Top 10 Greatest Rock and Roll Song Endings of All Time
These songs get our picks for the 10 greatest rock-and-roll song endings of all time!
Well, bub, no matter how good the song is, it eventually has to end.
The question, then, is: How’s it going to end?
A studio fade giving the illusion of a sing-along chorus going on forever in some imaginary world populated by elves? A repeated turnaround? An abrupt, punk-rock-style halt? An unsuspected, off-key chord?
It’s possible, of course, that the end could wind up being a transcendent moment in itself. Such is the case with the 10 gems below.
10. “Frankenstein,” Edgar Winter
It’s not so much the virtuosity of the synchronized synth and guitar arpeggios that got this one on the list but, rather, the fact it lends itself well to puns about monsters and rock ’n’ roll. (We won’t bother getting started.)
It then dawns on us how language and wordplay makes us human. Mighty profound for an instrumental.
09. “Roll with the Changes,” REO Speedwagon
The chorus is repeated so many times toward the end of the song that it becomes a mantra of sorts, meant to hammer home the Zen philosophy expressed in the title of this stadium anthem by an immensely popular band from the ’80s.
Thankfully, Gary Richrath’s string bending and tremolo picking bring the listener back from the arena-rock astral plane into the real world.
08. “Let's Go Crazy,” Prince
The Purp goes crazy as this ultimate party tune winds down, showing off his wah-wah-laced Hendrixisms. Judging by the ecstatic state of his solo, he doesn’t want the party to die.
But the realization finally hits home that the party must end. Then what? The giant comedown known as Under the Cherry Moon.
07. “21st Century Schizoid Man,” King Crimson
The end homes in on the most addictive part of the riff—Robert Fripp’s chromatic power-chord progression—and accelerates until it becomes a blur of tones, symbolic, perhaps, of human addiction patterns, obsessive behavior, and mental illness.
I mean, can you down a bag of potato chips once it’s open? That’s what this riff is like. Do the research.
06. “Shy Boy,” David Lee Roth
Vai, Sheehan. Sheehan, Vai. When David Lee Roth combined the talents of these two stringmen, he unleashed the shred equivalent of a nuclear fission reaction. The furious four-handed tapping makes one realize the importance of science to our daily lives.

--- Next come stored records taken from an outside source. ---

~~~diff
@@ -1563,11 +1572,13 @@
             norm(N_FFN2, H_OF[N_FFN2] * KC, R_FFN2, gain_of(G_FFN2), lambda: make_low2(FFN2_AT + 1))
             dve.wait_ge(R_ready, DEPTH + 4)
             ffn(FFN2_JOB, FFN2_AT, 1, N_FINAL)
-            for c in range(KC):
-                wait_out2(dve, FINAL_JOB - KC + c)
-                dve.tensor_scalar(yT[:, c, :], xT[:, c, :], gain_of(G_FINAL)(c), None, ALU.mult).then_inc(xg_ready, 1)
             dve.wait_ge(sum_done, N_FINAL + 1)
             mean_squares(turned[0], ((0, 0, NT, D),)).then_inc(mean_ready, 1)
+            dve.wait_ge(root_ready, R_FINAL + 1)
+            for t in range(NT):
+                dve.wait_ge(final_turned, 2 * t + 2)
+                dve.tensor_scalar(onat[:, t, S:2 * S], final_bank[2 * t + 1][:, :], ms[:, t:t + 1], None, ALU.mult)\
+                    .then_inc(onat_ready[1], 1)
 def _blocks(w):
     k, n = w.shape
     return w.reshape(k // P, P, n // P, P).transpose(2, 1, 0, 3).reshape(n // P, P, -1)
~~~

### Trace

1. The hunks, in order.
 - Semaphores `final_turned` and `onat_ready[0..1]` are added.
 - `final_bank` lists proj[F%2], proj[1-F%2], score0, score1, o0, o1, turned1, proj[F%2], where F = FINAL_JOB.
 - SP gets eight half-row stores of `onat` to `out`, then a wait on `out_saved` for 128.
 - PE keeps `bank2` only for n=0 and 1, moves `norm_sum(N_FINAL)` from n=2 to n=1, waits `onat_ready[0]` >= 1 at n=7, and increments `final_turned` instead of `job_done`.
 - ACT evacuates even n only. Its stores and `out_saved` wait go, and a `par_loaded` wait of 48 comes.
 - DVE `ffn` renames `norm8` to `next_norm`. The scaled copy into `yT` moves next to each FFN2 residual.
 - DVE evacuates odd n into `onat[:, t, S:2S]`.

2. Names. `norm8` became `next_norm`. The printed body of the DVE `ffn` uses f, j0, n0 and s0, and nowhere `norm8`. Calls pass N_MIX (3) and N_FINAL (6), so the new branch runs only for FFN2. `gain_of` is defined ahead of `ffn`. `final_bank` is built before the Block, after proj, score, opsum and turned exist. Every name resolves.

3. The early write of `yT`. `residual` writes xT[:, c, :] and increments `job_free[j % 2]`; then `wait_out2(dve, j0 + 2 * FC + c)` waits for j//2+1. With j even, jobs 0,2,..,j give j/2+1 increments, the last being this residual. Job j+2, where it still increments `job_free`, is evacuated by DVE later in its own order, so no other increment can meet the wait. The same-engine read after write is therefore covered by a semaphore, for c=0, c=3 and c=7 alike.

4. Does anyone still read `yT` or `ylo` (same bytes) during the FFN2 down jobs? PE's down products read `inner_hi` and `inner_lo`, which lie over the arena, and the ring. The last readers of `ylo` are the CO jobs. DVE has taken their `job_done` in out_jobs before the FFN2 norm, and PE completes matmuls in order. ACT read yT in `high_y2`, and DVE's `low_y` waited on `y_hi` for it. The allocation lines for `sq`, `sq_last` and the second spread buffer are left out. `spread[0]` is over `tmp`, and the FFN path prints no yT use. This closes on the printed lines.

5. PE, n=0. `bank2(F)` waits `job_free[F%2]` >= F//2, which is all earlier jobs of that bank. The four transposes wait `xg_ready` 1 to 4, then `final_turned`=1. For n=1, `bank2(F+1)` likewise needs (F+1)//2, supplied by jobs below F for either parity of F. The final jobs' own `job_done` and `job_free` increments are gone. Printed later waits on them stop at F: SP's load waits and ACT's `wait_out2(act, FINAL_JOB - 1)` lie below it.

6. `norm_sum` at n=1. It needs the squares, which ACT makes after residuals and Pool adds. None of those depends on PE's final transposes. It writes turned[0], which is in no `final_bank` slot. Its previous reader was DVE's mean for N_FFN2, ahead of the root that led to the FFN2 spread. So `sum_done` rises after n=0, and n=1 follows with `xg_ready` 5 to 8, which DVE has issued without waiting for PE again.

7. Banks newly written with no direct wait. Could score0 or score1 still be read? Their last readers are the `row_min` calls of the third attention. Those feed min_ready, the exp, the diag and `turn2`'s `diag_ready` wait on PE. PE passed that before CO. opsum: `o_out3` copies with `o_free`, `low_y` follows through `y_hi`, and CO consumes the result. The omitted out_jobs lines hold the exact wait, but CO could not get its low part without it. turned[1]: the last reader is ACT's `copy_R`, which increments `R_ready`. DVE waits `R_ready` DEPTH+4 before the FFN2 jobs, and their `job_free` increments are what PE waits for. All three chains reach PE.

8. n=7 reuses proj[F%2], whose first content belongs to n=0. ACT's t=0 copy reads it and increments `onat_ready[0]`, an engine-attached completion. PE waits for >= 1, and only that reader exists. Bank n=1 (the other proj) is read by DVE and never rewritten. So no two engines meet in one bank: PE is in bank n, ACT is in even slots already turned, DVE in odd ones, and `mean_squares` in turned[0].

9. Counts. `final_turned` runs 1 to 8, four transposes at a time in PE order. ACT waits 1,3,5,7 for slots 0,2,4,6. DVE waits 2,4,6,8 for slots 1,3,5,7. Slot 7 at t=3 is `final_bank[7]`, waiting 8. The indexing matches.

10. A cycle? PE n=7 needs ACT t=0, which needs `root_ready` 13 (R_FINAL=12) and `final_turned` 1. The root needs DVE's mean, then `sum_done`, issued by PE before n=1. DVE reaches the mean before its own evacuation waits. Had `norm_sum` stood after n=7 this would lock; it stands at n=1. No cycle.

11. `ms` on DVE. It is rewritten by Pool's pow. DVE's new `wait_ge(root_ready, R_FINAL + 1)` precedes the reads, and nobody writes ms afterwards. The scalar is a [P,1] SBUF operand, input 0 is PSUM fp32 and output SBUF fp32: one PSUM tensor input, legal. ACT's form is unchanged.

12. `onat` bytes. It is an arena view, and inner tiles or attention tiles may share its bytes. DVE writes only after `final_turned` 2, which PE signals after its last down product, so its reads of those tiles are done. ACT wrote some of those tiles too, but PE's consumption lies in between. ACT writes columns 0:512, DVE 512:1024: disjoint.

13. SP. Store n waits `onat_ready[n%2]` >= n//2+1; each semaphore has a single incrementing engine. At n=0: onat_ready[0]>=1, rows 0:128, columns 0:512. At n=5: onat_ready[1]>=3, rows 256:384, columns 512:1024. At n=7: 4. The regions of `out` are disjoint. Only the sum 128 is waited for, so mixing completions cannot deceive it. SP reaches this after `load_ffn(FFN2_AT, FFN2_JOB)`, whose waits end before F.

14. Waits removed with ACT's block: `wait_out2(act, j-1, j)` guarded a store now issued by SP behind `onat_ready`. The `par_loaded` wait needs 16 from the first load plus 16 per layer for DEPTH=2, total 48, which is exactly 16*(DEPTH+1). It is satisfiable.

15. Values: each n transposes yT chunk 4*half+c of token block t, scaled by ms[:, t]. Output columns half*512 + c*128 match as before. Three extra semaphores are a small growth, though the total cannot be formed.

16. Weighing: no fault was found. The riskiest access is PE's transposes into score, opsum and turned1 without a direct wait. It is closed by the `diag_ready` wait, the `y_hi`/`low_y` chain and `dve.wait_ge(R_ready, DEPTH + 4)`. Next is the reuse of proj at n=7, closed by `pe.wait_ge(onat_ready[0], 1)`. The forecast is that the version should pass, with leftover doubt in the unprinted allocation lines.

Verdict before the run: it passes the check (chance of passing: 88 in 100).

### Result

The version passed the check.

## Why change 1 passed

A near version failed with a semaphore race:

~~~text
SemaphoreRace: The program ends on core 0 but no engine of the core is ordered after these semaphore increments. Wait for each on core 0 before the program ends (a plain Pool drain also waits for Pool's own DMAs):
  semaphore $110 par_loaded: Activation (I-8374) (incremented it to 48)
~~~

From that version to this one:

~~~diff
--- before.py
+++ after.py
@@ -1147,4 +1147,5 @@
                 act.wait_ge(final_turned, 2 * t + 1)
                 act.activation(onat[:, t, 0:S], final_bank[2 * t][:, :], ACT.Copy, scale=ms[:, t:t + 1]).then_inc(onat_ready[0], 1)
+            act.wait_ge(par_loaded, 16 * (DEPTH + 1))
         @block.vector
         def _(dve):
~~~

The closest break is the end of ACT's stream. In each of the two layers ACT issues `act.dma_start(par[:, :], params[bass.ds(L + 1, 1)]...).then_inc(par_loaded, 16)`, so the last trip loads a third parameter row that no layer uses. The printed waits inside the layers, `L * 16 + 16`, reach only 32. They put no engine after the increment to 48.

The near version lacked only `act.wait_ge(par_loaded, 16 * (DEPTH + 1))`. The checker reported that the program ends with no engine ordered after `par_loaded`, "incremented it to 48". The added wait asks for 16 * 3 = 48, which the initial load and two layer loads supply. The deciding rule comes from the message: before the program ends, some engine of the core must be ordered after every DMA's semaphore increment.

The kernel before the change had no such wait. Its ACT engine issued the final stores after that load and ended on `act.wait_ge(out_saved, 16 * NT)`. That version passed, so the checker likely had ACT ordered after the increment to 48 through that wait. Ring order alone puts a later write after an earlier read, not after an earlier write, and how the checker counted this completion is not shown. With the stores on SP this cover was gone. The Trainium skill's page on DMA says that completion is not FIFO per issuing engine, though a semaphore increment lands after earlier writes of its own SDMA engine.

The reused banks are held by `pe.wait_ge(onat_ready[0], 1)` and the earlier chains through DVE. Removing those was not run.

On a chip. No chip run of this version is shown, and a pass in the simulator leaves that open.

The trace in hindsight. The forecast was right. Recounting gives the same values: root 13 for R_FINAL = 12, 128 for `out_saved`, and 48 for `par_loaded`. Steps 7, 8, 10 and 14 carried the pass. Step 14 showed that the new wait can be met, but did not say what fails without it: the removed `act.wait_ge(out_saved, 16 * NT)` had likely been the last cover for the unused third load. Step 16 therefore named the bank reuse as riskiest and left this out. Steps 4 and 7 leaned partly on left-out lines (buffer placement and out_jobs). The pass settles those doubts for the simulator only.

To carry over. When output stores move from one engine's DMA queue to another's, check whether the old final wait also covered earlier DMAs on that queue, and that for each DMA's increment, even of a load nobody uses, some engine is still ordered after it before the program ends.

05. “Paradise City,” Guns N’ Roses
Rarely has an ending been so uncanny. Axl F. Rose’s repeated pleas for someone to take him home express a young man’s basic yearning for stability and warmth. Slash just wants to play faster and faster. This conflict foreshadows what would for the band grow into an appetite for self-destruction.
04. “Metal Head,” Blotto
This obscure group, in a parody of ’80s heavy metal, takes the ever-loving piss out of the drawn-out rock ’n’ roll ending by practically turning it into its own movement.
Obviously, they espouse the philosophy that life is a joke. Blue Oyster Cult’s Buck Dharma vouches for Blotto, though, by playing lead guitar on the track.
03. “Hot for Teacher,” Van Halen
Eddie uses his space-age finger slides and tremolo picking to sound like a laser weapon battle from a late-’70s sci-fi flick, while brother Alex runs in place on his double bass pedals and David Lee Roth howls till his heart’s content. You don’t have to be Freud to figure out what pubescent fantasy an ending of this magnitude symbolizes. Orgasm. Oh, my gawd.
02. “Highway to Hell,” AC/DC
Whether or not this song is truly about Hell doesn’t matter. How the Young brothers wind it out—furiously strumming their chords, whittling away at the pentatonic scale, and battering up against Bon Scott’s wails—evokes a descent into an underworld of Wagnerian proportions.
01. “Won't Get Fooled Again,” The Who
The tension of the synth interlude and the subsequent release—by way of Pete Townshend’s gargantuan power chords and Roger Daltrey’s vocal-chord-shredding scream—at the time encapsulated what we now refer to as “going postal.”